┌──

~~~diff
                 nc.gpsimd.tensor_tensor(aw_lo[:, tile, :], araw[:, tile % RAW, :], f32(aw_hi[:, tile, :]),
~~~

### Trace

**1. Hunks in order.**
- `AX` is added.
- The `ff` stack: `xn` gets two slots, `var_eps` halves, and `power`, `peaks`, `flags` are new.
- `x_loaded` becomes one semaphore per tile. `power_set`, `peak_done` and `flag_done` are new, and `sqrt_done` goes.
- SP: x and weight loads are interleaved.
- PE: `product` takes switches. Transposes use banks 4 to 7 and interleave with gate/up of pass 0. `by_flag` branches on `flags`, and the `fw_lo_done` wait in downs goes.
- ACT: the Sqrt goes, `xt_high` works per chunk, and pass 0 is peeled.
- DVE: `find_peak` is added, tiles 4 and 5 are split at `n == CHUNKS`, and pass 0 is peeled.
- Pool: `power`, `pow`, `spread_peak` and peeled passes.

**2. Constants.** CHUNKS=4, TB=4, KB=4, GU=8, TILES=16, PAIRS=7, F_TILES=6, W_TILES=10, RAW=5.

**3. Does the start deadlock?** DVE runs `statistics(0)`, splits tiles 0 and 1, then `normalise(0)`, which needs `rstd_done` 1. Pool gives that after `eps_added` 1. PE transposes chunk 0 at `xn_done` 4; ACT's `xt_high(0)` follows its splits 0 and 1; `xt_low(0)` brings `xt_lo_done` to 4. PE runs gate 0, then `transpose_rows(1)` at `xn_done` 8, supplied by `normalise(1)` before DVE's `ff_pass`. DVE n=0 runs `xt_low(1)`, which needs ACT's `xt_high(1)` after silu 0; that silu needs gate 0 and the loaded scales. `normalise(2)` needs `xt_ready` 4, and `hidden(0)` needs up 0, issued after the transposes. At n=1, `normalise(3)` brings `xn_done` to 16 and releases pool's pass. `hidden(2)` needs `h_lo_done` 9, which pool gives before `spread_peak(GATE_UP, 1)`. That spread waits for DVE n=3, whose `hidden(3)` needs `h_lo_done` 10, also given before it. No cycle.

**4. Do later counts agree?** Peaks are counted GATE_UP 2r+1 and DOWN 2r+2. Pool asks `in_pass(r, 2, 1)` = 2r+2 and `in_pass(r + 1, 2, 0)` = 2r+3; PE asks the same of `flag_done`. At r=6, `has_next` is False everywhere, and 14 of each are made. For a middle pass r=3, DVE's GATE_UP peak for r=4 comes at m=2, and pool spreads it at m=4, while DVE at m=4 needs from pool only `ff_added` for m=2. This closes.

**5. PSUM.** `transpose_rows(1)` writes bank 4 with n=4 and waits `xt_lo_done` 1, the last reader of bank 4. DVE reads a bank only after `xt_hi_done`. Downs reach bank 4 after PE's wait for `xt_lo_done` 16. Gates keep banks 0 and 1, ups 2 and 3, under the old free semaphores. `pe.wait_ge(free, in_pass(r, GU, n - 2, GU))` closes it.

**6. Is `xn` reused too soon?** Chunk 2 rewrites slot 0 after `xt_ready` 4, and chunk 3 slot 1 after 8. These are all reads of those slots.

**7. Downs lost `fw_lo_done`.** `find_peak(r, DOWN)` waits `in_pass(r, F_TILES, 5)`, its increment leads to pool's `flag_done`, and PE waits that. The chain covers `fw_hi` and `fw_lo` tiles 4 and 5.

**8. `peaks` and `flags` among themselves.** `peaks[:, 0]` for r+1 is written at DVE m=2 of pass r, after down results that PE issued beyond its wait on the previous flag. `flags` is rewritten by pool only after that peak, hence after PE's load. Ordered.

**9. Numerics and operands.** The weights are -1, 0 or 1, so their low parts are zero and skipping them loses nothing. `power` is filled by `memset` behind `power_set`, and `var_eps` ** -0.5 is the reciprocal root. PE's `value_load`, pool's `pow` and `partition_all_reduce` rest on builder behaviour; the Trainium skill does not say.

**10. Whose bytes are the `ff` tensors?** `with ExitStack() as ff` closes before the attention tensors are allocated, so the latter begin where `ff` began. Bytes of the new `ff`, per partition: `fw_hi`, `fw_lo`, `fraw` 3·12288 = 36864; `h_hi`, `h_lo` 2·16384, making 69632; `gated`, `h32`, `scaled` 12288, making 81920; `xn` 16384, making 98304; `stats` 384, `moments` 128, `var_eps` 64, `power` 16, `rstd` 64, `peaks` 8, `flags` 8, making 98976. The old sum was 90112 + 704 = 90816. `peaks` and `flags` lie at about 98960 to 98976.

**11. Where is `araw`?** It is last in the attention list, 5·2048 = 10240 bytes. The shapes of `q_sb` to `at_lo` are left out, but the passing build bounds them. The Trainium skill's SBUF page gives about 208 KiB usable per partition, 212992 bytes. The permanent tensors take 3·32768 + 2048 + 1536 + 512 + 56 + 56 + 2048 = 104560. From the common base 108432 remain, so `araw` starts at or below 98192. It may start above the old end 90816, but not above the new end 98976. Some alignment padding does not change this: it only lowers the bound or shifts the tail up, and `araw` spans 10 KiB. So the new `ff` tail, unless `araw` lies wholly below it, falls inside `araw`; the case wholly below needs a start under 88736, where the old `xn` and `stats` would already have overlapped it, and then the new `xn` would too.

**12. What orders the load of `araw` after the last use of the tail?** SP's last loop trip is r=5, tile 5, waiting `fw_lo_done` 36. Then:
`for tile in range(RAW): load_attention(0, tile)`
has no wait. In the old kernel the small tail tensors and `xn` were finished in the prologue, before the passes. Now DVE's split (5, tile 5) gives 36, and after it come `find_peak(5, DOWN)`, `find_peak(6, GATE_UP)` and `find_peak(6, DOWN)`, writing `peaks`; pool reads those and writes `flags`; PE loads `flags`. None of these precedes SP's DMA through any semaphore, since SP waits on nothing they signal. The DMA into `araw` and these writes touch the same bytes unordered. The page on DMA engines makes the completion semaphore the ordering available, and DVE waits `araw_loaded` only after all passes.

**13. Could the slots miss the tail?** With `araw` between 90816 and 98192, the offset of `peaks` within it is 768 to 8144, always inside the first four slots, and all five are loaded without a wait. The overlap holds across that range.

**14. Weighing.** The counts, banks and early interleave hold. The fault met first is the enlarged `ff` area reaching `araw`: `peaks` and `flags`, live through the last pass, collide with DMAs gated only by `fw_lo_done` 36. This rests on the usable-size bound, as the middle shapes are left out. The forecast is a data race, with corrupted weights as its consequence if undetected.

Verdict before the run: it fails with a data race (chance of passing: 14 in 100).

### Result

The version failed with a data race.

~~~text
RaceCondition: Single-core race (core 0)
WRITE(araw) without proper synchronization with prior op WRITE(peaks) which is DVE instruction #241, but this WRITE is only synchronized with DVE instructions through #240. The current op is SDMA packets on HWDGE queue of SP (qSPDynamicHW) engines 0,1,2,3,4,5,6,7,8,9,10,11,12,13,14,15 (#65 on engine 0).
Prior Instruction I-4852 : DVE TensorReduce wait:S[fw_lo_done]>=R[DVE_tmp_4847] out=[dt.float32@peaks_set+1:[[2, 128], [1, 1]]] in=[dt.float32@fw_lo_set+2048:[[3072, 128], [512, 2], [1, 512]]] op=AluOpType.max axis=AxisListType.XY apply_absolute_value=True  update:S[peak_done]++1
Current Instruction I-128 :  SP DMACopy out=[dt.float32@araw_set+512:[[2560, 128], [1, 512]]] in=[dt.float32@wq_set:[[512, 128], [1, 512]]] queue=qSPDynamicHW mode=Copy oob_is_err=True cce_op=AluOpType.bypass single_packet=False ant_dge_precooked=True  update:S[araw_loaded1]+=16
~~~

└──

● **WORK REQUEST**:
Out of the material above, output word for word the line with "- SP: x and weight loads are interleaved.", the line with "F_TILES=6, W_TILES=10, RAW=5.", and all lines between them, with nothing else.

● **ANSWER SECTION**:
- SP: x and weight loads are interleaved.
- PE: `product` takes switches. Transposes use banks 4 to 7 and interleave with gate/up of pass 0. `by_flag` branches on `flags`, and the `fw_lo_done` wait in downs goes.
- ACT: the Sqrt goes, `xt_high` works per chunk, and pass 0 is peeled.
- DVE: `find_peak` is added, tiles 4 and 5 are split at `n == CHUNKS`, and pass 0 is peeled.
- Pool: `power`, `pow`, `spread_peak` and peeled passes.

**2. Constants.** CHUNKS=4, TB=4, KB=4, GU=8, TILES=16, PAIRS=7, F_TILES=6, W_TILES=10, RAW=5.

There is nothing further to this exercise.